Dallo shock energetico un duro colpo
La crisi energetica ha aggravato il quadro dei bilanci facendo arrivare al 50% delle disponibilità i costi di casa, bollette domestiche, vitto e trasporti. Le famiglie più fragili stanno attraversando un periodo di ulteriore grande difficoltà: sono costrette ad operare delle scelte di spesa.
I fondi a disposizione dell’Aterp
A giugno 2025, a seguito di una interrogazione presentata dal consigliere regionale del Pd Davide Tavernise sull’emergenza abitativa in Calabria, l’assessorato ai Lavori pubblici ha risposto che «diversi sono i fondi destinati sia ad interventi di manutenzione straordinaria, messa in sicurezza, efficientamento energetico degli alloggi esistenti sia ad incrementare il numero di alloggi da assegnare agli aventi diritto».
Le misure di finanziamento attive
A quella data la Regione Calabria aveva a disposizione 227 milioni di euro. Le somme più sostanziose provengono dai finanziamenti europei: 97,7 milioni dal Pnrr e 80 milioni dal Programma regionale 2021/2027. In più, 11 milioni dal Fondo per lo sviluppo e la coesione. A questi finanziamenti vanno ad aggiungersi 25 milioni di risorse proprie della Regione e 14 milioni di fondi statali convenzionali per l’edilizia residenziale pubblica.
Gli interventi programmati dalla Regione
Con i 97,7 milioni di euro del Pnrr la Regione ha definito un piano di interventi che prevede il finanziamento di 52 progetti in tutta la regione per ristrutturare 901 alloggi. Con il Pnea sono stati finanziati 13 interventi per riqualificare 490 unità abitative e ultimare 124 alloggi. Con i fondi Fsc sono stati finanziati la riqualificazione di 512 unità abitative e i lavori di ultimazione di 54 alloggi.
Il giudizio della Corte dei conti
La magistratura contabile ha denunciato che il settore è vittima delle lentezze amministrative e delle carenze di risorse. La Calabria è indietro anche sul fronte dell’efficientamento energetico, limite che, sostiene la Corte aggrava il quadro di spesa a carico delle famiglie più vulnerabili.

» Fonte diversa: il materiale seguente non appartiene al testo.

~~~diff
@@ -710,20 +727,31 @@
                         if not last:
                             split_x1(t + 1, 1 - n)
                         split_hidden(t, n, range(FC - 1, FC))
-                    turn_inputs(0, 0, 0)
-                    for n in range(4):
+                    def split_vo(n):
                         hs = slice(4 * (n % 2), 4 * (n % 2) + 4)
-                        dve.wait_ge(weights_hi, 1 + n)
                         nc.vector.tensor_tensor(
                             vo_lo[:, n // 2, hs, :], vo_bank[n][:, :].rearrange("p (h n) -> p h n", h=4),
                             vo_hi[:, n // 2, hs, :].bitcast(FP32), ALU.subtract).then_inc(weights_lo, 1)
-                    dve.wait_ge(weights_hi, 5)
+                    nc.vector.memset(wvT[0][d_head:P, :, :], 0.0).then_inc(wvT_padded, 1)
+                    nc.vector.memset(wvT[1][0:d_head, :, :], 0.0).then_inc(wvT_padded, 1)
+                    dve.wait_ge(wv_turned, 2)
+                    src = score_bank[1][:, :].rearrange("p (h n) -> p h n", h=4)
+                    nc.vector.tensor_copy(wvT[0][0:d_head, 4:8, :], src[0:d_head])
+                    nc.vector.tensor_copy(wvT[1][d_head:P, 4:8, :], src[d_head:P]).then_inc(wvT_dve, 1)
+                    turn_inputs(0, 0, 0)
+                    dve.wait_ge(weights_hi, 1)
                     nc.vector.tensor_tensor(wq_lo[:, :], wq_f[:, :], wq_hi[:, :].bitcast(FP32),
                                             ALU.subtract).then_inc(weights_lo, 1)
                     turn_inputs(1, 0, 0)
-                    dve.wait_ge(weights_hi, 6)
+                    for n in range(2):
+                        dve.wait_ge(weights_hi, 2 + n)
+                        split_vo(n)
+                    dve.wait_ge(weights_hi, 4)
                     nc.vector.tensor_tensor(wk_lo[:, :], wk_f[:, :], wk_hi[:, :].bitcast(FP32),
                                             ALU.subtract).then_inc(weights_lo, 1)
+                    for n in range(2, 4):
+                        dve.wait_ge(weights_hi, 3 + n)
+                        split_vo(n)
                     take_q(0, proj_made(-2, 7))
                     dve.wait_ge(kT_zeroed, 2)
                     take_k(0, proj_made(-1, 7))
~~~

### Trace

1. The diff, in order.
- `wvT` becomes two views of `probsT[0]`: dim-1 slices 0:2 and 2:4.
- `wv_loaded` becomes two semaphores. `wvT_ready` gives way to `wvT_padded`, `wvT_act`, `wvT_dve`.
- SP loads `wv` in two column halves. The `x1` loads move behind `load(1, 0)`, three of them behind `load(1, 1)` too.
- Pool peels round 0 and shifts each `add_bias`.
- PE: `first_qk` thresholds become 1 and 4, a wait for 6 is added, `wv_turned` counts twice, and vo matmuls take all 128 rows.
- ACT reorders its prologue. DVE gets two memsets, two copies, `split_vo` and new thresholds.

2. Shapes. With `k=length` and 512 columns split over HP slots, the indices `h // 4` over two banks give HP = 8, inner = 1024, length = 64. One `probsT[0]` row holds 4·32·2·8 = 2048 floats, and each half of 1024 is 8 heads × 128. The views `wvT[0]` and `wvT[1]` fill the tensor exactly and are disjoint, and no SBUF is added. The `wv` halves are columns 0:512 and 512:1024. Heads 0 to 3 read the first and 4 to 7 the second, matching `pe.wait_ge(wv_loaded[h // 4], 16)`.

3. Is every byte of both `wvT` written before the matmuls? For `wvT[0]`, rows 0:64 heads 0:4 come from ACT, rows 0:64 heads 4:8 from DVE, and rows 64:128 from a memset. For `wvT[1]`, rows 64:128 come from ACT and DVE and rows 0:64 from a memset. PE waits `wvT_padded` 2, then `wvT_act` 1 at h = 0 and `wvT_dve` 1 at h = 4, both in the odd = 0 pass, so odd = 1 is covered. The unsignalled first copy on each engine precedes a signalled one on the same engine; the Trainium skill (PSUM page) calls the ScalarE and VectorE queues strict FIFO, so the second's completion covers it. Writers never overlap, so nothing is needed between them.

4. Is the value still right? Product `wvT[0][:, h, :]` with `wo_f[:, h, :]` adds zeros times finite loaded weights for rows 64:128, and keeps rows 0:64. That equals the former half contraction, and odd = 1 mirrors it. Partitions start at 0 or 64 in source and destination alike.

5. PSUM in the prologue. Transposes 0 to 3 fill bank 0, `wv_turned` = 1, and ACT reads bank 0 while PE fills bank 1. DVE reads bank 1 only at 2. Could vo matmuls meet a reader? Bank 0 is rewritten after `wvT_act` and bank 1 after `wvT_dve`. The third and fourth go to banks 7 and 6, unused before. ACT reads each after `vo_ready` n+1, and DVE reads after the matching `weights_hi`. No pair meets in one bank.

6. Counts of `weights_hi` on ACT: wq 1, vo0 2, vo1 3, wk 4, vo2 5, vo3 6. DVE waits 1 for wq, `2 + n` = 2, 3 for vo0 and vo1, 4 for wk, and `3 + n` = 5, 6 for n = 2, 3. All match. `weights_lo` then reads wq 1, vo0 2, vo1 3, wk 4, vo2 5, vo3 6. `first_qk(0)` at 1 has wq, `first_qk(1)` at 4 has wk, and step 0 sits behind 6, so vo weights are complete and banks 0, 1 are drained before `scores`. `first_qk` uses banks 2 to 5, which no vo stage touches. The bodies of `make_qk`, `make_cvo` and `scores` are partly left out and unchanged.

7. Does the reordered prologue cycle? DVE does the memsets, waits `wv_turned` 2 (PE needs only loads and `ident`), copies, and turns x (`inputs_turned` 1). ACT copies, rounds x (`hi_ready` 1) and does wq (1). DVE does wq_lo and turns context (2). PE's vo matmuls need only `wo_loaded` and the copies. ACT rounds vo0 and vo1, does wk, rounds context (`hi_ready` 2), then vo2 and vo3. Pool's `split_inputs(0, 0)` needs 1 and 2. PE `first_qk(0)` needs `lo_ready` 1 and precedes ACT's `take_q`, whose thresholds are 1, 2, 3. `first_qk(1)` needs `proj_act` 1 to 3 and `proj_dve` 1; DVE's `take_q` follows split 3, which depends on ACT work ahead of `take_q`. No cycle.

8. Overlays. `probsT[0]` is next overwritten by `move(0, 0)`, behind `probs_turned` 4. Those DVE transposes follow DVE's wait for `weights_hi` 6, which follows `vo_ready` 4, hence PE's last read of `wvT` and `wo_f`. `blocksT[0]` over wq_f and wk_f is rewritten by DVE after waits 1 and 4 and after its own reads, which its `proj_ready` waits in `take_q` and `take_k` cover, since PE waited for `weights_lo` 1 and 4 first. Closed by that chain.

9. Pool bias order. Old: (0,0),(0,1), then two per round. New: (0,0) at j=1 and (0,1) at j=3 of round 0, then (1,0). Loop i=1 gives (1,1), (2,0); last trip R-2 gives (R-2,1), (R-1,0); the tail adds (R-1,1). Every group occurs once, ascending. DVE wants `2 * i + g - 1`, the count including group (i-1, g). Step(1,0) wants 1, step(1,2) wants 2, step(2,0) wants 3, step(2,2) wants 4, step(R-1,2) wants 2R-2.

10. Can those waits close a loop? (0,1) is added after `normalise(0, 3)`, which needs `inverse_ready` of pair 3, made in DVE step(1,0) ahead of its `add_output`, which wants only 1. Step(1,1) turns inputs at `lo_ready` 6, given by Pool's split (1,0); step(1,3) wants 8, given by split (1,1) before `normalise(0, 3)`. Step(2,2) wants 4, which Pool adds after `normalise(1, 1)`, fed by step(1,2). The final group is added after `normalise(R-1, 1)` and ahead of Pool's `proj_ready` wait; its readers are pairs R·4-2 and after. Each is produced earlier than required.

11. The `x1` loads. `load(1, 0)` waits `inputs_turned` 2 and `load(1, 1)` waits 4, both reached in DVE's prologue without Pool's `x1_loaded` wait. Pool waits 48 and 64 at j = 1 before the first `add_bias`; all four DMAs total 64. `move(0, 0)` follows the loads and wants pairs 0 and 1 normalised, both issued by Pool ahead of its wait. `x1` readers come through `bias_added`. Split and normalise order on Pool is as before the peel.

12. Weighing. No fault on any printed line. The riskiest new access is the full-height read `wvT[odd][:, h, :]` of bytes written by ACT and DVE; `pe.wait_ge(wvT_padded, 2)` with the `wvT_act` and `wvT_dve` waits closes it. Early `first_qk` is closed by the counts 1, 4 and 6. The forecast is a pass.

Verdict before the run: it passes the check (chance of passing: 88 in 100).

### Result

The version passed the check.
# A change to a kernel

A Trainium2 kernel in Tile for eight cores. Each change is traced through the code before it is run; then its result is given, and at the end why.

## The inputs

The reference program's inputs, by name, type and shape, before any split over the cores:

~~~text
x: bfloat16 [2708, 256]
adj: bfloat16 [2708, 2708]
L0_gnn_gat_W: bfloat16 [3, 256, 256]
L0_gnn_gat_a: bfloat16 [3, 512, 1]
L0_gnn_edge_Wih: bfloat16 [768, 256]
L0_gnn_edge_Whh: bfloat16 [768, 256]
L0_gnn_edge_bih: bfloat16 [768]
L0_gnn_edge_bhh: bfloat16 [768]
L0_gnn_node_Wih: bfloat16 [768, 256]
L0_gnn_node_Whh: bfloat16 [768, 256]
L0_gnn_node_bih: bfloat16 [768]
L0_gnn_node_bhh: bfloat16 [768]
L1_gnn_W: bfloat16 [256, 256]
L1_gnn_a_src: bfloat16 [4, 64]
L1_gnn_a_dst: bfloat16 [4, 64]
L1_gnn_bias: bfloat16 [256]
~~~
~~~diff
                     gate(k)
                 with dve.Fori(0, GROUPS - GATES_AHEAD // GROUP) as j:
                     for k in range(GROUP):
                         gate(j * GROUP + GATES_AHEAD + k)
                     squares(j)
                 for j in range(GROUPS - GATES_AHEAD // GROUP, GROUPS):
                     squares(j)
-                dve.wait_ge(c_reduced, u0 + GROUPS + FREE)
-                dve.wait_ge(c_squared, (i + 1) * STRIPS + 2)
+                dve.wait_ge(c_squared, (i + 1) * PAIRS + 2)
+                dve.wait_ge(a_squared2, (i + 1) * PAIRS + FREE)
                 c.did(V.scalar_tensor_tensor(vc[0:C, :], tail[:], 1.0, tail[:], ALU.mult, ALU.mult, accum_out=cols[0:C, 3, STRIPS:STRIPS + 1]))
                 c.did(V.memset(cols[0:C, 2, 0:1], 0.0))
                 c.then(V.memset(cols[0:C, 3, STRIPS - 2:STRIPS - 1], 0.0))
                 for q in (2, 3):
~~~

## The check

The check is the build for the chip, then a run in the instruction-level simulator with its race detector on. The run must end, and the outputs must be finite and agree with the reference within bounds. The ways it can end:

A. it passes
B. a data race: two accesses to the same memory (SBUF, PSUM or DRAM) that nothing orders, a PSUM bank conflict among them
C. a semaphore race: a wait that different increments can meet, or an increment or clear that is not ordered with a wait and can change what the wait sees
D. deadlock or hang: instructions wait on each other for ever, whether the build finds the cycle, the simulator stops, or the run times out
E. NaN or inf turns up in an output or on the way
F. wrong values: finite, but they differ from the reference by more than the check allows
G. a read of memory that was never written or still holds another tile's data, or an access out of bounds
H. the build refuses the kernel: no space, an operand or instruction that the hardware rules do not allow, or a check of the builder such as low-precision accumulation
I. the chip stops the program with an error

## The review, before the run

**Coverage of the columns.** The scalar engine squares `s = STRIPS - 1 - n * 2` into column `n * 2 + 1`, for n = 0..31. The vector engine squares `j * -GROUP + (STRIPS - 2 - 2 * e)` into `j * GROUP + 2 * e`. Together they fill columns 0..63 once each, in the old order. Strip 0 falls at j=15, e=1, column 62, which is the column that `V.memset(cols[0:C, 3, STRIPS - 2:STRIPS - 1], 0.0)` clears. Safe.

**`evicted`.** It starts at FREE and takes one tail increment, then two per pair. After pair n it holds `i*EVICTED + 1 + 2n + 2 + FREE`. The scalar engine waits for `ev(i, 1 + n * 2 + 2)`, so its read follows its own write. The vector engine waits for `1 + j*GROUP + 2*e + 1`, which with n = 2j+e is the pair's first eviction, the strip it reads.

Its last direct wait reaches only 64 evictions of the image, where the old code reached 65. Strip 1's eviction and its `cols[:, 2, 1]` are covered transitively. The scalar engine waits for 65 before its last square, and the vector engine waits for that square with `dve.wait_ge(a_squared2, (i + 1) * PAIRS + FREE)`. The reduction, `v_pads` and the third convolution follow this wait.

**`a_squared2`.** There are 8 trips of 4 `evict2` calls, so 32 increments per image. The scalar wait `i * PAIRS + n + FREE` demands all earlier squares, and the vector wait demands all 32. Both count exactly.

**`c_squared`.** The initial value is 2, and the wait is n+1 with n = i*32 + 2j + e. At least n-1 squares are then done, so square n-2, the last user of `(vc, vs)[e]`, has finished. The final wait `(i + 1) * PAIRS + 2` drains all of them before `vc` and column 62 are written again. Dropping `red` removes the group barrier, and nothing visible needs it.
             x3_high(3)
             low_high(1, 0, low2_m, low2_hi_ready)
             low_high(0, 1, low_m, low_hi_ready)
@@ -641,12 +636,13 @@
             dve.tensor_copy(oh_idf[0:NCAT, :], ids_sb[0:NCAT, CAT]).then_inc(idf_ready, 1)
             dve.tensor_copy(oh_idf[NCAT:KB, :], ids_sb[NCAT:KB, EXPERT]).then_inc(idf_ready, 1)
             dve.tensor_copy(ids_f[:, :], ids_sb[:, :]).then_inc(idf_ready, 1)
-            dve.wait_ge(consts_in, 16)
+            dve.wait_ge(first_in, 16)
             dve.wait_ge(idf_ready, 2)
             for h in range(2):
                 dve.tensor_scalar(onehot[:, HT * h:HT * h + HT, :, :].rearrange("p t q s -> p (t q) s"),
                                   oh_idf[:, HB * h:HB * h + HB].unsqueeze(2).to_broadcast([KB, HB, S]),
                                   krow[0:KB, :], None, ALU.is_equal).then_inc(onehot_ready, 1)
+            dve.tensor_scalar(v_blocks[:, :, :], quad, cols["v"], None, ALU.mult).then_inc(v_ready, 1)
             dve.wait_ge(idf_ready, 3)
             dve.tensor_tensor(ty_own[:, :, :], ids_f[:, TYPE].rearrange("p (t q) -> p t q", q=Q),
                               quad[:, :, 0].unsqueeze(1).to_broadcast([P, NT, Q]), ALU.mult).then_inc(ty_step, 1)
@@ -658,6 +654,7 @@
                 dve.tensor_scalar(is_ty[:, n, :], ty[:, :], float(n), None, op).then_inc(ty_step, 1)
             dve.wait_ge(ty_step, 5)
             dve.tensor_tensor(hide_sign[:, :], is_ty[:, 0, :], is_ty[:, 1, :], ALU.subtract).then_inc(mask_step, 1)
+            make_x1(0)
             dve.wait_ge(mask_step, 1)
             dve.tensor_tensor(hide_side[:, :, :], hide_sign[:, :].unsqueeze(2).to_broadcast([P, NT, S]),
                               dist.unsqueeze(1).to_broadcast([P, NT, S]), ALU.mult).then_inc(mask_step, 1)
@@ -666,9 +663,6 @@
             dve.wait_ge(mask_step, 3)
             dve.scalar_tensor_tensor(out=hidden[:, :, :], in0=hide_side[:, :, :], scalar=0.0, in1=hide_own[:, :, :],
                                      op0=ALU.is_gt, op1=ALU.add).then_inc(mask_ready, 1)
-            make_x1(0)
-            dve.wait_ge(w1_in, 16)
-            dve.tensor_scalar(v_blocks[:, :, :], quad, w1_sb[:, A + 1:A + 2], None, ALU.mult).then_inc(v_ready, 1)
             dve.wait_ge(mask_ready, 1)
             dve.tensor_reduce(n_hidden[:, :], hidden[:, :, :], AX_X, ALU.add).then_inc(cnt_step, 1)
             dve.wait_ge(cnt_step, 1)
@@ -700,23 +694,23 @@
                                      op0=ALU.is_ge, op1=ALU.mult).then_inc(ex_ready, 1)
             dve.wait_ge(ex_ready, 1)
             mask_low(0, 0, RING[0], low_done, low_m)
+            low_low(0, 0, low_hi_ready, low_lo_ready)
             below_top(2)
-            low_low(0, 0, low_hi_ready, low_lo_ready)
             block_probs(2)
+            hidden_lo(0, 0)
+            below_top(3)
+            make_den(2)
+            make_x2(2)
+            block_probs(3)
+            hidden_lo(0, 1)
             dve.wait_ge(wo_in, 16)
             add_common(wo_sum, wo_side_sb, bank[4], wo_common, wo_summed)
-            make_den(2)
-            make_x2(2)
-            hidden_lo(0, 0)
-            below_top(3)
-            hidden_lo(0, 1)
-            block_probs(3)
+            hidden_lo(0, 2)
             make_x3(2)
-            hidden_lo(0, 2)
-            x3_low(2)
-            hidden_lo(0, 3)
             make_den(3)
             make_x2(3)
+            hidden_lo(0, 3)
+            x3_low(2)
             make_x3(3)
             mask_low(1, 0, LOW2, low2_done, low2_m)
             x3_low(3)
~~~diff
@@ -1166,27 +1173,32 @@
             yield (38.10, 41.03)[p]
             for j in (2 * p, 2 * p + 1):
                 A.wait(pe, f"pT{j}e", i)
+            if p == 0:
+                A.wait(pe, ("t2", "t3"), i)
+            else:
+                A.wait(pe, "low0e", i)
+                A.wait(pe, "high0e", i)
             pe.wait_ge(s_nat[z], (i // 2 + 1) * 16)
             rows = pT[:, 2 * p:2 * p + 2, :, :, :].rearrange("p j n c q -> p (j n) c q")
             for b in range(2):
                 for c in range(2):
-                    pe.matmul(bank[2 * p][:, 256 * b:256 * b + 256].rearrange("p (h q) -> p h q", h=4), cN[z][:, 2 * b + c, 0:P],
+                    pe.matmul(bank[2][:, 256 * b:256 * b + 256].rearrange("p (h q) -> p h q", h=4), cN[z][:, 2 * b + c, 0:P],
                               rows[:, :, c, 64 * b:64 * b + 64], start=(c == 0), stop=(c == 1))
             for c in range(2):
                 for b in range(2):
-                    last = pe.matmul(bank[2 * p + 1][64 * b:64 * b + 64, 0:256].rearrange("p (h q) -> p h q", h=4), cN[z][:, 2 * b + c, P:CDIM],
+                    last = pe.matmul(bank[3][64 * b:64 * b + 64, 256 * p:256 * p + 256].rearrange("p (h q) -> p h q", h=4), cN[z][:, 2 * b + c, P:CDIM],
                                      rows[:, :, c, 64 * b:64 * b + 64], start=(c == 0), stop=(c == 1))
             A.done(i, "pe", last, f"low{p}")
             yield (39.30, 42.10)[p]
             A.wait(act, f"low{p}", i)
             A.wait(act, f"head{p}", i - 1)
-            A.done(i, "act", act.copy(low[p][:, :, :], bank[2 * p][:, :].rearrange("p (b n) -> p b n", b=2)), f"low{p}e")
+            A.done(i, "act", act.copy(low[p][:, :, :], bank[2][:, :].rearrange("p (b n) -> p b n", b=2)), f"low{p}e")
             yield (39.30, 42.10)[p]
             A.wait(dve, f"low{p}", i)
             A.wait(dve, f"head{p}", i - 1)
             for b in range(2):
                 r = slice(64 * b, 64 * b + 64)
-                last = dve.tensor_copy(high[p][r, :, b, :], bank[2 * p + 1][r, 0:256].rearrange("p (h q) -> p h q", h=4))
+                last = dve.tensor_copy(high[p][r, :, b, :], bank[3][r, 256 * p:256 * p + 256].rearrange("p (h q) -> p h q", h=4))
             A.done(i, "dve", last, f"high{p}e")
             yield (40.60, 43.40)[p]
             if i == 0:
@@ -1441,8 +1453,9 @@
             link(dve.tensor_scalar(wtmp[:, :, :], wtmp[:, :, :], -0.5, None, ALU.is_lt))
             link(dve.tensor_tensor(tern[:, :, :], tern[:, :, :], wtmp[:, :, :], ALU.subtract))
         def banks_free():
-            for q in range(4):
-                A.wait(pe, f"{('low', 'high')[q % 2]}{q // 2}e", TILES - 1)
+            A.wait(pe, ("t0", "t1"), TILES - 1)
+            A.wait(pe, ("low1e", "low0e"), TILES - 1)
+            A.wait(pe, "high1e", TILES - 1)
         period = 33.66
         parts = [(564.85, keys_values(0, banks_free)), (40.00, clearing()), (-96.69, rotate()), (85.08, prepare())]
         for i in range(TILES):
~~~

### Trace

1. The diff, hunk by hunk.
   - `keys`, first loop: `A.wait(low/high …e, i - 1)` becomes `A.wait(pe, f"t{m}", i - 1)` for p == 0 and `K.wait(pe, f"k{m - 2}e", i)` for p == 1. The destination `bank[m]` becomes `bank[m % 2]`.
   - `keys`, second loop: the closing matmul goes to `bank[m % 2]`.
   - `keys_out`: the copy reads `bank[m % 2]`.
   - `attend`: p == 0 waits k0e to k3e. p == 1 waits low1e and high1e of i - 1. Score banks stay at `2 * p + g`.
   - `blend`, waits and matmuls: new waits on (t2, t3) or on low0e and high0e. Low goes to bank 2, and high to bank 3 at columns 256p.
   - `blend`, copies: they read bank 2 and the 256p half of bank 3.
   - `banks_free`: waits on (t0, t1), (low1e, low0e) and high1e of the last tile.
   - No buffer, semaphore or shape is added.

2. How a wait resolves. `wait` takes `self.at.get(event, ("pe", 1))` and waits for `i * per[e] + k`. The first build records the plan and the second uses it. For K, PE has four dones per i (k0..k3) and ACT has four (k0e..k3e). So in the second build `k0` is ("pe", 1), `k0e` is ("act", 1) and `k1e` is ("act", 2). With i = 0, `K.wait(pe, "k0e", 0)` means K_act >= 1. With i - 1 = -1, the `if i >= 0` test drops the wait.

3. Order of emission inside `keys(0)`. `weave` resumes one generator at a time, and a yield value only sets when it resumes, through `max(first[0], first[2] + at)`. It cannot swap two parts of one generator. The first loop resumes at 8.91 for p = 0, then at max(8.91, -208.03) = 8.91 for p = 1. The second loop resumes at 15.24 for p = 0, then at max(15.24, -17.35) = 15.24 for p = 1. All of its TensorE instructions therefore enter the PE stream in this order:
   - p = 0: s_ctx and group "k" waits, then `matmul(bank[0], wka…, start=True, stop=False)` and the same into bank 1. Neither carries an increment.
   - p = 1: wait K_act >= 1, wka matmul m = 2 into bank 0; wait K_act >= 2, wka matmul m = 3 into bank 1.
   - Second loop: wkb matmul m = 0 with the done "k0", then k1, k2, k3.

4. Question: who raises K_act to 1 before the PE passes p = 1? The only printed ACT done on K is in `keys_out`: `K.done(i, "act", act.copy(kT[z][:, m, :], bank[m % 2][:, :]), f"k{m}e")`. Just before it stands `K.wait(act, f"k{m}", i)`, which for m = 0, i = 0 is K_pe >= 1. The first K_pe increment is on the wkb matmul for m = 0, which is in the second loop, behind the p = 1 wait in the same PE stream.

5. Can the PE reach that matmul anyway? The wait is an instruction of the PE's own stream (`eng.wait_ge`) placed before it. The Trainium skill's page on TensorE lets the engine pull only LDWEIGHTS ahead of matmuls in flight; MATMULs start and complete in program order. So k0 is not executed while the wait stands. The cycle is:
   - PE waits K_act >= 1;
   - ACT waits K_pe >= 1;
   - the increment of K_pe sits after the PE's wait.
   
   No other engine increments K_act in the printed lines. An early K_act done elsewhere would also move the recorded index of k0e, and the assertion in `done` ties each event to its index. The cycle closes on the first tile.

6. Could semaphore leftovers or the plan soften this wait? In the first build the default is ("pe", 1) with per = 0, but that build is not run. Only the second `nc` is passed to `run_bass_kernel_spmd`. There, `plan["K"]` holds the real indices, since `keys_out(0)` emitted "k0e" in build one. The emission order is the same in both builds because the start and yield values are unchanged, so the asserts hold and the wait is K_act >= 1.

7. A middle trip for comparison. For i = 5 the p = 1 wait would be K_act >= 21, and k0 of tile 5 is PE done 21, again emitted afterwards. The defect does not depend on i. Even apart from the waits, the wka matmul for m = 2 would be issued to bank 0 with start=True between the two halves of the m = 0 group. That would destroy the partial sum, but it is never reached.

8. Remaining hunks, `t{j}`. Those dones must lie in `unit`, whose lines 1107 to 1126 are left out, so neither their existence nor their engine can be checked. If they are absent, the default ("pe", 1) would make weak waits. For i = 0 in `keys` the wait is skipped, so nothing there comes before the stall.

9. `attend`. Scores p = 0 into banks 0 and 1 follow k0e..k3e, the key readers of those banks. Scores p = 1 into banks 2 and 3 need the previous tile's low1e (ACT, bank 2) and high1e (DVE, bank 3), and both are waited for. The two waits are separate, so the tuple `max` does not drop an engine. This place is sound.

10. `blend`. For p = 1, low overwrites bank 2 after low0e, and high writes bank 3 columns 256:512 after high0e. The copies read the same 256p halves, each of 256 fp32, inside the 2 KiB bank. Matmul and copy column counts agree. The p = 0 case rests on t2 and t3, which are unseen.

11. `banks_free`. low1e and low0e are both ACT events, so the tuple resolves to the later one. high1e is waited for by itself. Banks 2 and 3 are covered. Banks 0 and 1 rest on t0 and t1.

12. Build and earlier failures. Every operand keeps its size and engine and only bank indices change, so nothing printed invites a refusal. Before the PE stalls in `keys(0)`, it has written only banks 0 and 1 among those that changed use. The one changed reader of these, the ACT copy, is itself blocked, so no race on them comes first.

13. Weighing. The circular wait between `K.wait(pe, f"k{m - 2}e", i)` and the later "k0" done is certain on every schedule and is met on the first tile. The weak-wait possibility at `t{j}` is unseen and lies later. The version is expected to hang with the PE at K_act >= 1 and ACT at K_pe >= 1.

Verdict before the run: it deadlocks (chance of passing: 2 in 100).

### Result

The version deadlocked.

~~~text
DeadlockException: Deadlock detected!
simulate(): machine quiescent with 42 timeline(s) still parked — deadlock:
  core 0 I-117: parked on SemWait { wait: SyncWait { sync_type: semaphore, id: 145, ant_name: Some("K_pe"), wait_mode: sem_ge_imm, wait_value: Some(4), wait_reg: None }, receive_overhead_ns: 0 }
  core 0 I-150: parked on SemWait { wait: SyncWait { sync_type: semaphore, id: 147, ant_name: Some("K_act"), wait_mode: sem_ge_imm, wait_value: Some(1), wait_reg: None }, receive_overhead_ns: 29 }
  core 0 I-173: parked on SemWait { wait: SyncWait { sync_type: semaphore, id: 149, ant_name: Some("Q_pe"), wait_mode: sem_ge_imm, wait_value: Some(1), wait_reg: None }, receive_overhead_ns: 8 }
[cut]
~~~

Cosa prevede per la Calabria il Piano casa
Le novità sono due. La prima è che i fondi andranno su un fondo ad hoc messo subito a disposizione delle regioni con due canali di finanziamento, uno per le ristrutturazioni, l’altro per la costruzione di nuovi alloggi. La seconda novità è il partenariato con il privato. Punta realizzare alloggi da vendere o affittare a prezzo calmierato, con costi di almeno il 30% più bassi rispetto a quelli di mercato.